About the job
About Sesame
At Sesame, we envision a world where technology seamlessly integrates into our daily lives, creating lifelike computers that can see, hear, and interact with us naturally. Our mission focuses on developing innovative voice agents that become essential companions in our everyday activities. Our diverse team comprises visionary founders from Oculus and Ubiquity6, alongside seasoned professionals from Meta, Google, and Apple, all bringing extensive expertise in both hardware and software. Join us as we revolutionize the way we engage with technology and bring computers to life.
Key Responsibilities:
Lead the development of evaluation pipelines — architect, construct, and automate both offline and live evaluations to ensure our speech and multimodal models perform reliably in real-world applications.
Leverage data effectively — develop tools that facilitate safe, versioned, and privacy-compliant dataset curation and exploration.
Deliver impactful models — collaborate with research and infrastructure teams to prototype, train, and deploy cutting-edge voice models that enhance Sesame’s real-time companion experience.
Optimize performance — enhance training and inference efficiency for LLM-class workloads; minimize latency, maximize throughput, and control costs until performance metrics are optimized.
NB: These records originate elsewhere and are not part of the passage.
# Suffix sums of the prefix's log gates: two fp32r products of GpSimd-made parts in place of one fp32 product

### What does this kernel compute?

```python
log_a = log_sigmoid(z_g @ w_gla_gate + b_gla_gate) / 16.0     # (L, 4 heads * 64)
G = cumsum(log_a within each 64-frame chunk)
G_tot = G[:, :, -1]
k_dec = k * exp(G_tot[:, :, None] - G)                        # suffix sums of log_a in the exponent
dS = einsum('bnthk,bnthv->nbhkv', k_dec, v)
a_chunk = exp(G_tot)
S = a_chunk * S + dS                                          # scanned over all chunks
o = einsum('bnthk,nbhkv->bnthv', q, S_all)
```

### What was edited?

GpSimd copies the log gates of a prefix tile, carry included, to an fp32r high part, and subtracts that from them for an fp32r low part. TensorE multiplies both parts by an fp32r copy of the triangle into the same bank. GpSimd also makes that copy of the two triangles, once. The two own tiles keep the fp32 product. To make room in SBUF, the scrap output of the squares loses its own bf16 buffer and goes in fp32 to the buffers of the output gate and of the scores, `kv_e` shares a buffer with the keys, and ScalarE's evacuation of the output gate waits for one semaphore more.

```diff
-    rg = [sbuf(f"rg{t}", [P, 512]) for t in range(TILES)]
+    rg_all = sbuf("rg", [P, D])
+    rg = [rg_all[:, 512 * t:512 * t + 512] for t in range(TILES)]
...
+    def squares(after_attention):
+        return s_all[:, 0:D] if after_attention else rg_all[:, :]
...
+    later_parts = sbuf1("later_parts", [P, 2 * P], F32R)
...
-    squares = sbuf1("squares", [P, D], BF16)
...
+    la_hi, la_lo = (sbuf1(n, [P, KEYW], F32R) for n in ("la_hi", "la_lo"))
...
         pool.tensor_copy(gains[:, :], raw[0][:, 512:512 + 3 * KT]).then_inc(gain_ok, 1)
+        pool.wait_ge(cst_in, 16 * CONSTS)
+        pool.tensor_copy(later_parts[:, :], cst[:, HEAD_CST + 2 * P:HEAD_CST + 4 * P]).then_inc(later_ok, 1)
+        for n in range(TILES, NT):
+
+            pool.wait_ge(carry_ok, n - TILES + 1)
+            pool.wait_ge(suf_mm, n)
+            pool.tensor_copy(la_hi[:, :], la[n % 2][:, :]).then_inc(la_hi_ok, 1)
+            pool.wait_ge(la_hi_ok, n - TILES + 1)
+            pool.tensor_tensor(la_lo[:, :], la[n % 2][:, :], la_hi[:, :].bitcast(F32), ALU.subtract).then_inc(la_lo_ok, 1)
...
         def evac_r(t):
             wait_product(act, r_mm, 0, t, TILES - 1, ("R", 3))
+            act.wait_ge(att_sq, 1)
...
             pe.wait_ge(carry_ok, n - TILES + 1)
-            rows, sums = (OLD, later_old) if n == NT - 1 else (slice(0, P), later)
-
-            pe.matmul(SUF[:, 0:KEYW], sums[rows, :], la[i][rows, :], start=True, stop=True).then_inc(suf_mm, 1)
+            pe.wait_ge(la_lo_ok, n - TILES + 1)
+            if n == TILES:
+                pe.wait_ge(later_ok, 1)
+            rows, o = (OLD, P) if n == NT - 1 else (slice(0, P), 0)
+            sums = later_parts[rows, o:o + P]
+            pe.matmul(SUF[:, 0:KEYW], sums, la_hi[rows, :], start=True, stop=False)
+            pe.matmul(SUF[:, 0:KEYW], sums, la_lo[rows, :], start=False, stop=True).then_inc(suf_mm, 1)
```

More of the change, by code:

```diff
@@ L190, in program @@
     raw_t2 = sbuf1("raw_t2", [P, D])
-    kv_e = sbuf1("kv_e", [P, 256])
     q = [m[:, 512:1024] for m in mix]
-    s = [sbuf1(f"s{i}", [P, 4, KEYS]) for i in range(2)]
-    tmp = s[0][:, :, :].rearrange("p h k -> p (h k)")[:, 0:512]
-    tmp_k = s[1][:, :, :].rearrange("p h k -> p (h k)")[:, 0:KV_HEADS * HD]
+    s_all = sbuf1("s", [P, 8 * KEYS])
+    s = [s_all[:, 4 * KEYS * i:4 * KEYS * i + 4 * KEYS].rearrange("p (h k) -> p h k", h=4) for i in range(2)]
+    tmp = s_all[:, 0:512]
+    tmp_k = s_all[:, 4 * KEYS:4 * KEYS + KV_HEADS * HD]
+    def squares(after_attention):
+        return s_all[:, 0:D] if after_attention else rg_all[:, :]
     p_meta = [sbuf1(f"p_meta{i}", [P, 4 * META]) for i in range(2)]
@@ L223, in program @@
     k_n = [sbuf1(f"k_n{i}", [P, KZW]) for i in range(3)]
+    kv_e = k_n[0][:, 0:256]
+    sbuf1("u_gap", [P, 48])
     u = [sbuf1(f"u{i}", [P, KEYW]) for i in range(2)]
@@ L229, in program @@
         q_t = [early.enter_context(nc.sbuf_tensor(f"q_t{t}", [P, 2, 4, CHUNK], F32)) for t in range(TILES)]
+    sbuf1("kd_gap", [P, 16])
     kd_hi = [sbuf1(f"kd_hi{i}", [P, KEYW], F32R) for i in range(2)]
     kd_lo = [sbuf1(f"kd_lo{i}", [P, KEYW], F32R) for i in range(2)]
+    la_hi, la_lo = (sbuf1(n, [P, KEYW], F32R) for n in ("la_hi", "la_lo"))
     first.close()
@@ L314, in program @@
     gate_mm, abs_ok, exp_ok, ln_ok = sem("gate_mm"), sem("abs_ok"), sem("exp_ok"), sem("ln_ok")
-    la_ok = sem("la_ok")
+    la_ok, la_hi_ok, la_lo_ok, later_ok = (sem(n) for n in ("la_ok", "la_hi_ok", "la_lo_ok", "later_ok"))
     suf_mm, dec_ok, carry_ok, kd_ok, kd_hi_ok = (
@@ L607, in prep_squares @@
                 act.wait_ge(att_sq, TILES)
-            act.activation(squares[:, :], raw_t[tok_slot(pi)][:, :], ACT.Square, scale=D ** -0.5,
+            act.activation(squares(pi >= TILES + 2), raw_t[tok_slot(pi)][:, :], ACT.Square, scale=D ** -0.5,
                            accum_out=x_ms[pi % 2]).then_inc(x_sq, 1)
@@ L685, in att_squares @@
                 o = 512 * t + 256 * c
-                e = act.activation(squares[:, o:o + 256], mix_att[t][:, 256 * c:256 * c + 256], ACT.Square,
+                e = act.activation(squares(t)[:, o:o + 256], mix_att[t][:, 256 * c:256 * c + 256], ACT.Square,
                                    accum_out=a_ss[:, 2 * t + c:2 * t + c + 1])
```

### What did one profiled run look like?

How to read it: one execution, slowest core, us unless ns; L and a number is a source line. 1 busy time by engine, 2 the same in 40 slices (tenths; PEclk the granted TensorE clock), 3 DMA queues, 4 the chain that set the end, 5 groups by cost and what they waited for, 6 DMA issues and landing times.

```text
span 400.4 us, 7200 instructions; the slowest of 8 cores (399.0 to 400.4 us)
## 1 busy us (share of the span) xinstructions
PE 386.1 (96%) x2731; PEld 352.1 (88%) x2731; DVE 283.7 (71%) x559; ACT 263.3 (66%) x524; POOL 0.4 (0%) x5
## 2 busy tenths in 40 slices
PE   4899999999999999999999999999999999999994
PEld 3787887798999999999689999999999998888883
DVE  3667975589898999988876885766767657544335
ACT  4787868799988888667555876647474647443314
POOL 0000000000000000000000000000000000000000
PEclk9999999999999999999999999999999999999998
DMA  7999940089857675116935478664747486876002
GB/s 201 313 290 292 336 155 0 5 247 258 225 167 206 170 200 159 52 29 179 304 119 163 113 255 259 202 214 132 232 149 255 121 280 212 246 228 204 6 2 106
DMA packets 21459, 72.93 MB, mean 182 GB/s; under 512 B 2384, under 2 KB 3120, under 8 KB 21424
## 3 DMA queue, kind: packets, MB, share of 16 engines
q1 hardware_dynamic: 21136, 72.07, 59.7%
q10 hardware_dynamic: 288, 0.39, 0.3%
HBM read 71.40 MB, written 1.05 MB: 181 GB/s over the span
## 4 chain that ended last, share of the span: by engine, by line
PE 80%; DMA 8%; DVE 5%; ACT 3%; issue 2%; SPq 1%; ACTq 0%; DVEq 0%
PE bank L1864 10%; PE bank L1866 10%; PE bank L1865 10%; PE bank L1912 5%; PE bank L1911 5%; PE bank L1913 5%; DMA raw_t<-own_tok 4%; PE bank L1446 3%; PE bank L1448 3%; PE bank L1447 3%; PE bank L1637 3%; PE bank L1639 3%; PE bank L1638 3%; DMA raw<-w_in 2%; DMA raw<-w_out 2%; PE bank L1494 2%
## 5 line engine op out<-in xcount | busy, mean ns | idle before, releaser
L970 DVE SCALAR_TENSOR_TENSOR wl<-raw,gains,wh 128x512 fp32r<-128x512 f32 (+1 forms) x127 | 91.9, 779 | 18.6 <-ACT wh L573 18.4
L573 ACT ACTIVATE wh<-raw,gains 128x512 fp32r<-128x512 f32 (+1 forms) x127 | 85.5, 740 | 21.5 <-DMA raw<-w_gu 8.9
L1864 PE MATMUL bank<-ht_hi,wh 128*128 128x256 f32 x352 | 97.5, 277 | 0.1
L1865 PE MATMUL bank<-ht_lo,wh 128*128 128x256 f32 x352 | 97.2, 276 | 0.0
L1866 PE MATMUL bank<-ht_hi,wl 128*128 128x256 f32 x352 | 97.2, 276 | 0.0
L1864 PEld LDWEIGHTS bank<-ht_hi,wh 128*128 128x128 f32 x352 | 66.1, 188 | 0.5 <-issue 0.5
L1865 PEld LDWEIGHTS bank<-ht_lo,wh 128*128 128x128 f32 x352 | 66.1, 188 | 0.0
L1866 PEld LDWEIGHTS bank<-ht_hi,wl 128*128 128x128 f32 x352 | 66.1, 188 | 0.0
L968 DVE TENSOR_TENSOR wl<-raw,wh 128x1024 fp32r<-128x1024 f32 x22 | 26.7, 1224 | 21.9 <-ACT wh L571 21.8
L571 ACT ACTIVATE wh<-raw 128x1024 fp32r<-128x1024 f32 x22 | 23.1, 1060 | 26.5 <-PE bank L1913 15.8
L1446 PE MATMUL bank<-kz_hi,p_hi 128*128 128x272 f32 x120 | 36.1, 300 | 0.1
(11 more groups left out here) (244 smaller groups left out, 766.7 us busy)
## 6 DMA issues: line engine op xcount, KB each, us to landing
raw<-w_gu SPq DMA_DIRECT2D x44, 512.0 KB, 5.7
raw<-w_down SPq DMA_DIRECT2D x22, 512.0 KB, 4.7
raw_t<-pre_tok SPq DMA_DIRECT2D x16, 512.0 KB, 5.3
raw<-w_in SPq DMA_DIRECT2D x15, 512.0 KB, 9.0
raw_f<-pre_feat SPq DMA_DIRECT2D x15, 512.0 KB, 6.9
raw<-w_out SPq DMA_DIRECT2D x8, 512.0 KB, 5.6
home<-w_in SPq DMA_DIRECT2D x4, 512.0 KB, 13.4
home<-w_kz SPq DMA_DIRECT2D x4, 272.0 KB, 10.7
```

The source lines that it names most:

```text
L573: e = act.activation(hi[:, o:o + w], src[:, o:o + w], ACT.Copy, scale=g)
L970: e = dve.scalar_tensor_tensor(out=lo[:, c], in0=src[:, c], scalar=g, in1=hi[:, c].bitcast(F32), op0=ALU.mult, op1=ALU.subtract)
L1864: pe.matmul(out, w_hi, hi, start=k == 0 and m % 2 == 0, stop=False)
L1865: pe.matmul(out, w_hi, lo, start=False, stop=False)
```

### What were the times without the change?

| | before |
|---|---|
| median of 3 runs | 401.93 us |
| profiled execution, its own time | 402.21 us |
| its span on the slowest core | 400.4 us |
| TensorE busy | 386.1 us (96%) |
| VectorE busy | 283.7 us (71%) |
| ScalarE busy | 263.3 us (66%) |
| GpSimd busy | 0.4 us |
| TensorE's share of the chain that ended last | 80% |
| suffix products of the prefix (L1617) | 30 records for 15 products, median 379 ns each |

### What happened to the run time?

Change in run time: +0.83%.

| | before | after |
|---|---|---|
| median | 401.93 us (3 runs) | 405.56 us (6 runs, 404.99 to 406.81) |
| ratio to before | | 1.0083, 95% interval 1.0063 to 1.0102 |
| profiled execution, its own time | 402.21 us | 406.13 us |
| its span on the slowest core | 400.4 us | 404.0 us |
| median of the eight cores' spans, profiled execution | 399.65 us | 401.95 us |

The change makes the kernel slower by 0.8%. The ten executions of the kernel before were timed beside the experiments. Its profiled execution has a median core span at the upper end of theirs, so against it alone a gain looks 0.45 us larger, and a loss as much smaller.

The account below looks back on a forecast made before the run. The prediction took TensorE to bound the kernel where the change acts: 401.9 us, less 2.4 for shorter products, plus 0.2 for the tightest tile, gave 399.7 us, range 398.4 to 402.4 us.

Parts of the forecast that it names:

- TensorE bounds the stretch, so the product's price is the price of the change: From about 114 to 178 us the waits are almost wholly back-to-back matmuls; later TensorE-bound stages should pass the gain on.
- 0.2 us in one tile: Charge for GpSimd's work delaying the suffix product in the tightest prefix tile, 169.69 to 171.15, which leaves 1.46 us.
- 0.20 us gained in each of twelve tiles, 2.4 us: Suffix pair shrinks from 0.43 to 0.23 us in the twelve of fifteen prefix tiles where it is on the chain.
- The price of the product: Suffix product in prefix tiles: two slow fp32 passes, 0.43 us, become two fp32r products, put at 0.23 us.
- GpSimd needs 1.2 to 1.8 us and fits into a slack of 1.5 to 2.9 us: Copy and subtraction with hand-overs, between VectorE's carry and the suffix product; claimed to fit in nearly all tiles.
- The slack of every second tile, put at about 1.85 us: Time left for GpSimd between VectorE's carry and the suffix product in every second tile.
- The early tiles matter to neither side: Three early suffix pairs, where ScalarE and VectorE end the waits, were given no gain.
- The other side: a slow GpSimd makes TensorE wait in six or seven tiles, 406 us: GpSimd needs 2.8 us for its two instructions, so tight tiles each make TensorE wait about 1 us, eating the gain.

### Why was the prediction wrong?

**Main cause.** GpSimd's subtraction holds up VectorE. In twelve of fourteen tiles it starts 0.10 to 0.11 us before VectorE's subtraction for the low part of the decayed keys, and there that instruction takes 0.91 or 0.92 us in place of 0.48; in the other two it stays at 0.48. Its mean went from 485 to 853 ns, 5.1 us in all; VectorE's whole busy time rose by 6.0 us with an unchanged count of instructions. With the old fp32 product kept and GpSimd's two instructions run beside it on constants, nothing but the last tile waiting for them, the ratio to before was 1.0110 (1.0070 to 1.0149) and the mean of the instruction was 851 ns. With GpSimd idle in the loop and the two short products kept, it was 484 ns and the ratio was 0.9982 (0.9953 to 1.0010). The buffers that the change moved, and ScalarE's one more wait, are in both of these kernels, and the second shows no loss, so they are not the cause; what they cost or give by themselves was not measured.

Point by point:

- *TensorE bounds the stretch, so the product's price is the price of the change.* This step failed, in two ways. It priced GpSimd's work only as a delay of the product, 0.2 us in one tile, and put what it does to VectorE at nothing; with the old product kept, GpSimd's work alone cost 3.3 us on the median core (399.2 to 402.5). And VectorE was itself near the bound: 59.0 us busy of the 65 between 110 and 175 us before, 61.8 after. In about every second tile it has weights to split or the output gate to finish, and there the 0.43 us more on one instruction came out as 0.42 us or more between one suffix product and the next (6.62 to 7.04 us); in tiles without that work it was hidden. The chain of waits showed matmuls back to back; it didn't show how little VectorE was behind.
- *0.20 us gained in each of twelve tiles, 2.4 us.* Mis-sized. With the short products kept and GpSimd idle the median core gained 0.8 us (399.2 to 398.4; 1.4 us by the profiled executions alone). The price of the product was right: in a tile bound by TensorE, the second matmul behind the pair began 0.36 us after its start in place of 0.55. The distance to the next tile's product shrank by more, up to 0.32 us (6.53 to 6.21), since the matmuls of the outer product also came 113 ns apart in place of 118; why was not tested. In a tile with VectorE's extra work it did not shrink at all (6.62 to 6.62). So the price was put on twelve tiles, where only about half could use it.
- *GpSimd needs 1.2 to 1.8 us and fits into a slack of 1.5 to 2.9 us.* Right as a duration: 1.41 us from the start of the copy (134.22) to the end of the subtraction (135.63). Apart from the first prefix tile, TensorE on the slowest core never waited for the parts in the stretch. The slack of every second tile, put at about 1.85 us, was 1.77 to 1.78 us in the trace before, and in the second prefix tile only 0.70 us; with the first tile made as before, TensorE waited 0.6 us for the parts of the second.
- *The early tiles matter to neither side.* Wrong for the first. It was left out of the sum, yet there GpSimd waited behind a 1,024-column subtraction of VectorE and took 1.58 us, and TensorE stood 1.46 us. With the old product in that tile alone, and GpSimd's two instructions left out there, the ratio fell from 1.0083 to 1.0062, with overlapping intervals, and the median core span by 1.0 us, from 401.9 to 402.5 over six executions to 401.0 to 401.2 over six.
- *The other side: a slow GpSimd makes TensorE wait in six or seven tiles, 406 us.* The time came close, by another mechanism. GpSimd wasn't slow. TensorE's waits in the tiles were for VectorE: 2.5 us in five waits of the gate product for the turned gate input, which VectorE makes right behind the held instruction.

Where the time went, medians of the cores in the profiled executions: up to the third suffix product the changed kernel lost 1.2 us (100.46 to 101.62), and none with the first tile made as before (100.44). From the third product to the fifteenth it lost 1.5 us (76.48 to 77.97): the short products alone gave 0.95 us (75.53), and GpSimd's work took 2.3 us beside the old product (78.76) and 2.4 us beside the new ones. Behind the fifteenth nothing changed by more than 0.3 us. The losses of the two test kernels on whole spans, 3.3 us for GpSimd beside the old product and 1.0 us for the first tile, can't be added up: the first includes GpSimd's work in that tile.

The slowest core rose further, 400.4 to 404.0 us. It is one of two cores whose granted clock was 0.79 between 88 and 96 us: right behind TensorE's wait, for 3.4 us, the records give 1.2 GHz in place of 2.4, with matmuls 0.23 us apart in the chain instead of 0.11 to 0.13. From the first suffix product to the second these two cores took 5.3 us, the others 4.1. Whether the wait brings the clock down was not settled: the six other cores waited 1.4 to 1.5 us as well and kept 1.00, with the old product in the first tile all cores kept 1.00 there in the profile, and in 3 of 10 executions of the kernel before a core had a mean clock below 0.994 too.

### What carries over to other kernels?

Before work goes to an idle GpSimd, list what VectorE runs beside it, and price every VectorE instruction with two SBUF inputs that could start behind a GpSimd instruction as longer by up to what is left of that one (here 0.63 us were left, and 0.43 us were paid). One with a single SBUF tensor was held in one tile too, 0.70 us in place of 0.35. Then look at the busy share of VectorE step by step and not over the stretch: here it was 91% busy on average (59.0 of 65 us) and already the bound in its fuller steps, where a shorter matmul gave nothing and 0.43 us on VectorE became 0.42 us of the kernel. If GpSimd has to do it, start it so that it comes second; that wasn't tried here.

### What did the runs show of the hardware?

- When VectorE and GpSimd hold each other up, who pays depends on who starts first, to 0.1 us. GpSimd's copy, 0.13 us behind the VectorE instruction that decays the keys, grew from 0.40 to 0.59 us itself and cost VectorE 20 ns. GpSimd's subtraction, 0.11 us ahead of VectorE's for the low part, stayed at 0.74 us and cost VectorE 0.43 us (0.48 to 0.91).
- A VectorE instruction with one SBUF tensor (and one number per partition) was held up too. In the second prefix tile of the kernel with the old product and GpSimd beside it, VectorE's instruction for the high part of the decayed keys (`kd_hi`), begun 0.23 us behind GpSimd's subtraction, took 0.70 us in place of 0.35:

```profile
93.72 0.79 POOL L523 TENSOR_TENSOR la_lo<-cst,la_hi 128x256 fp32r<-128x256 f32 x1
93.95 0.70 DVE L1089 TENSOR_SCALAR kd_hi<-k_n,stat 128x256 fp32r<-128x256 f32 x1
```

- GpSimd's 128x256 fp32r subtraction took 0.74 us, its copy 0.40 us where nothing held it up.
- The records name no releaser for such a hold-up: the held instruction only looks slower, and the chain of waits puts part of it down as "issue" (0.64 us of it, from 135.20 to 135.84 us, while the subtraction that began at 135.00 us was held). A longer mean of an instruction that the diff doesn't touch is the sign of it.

Implement monitoring and live evaluations — proactively identify quality regressions before they affect users or product managers.
Act with agility — transition concepts from whiteboard to production within days, not quarters; maintain thorough documentation and testing practices.
Required Qualifications:
Proficient in PyTorch at an expert level.
Demonstrated software engineering skills with a passion for machine learning; adept at writing production-ready code across various technology stacks.
Substantial experience in training and fine-tuning large language models and other expansive models using diverse methodologies.
Evaluation specialist — you have crafted metrics and tools that accurately predict user satisfaction.
In-depth understanding of the machine learning lifecycle, including dataset operations, training pipelines, evaluation frameworks, deployment, and monitoring.
Proven track record of delivering complex projects into production, particularly user-facing online machine learning systems, while navigating changing requirements and unforeseen challenges.
High level of autonomy with sound judgment on when to work independently versus collaborating with team members.
Experience in guiding technical direction, fostering consensus, and collaborating effectively with cross-functional teams.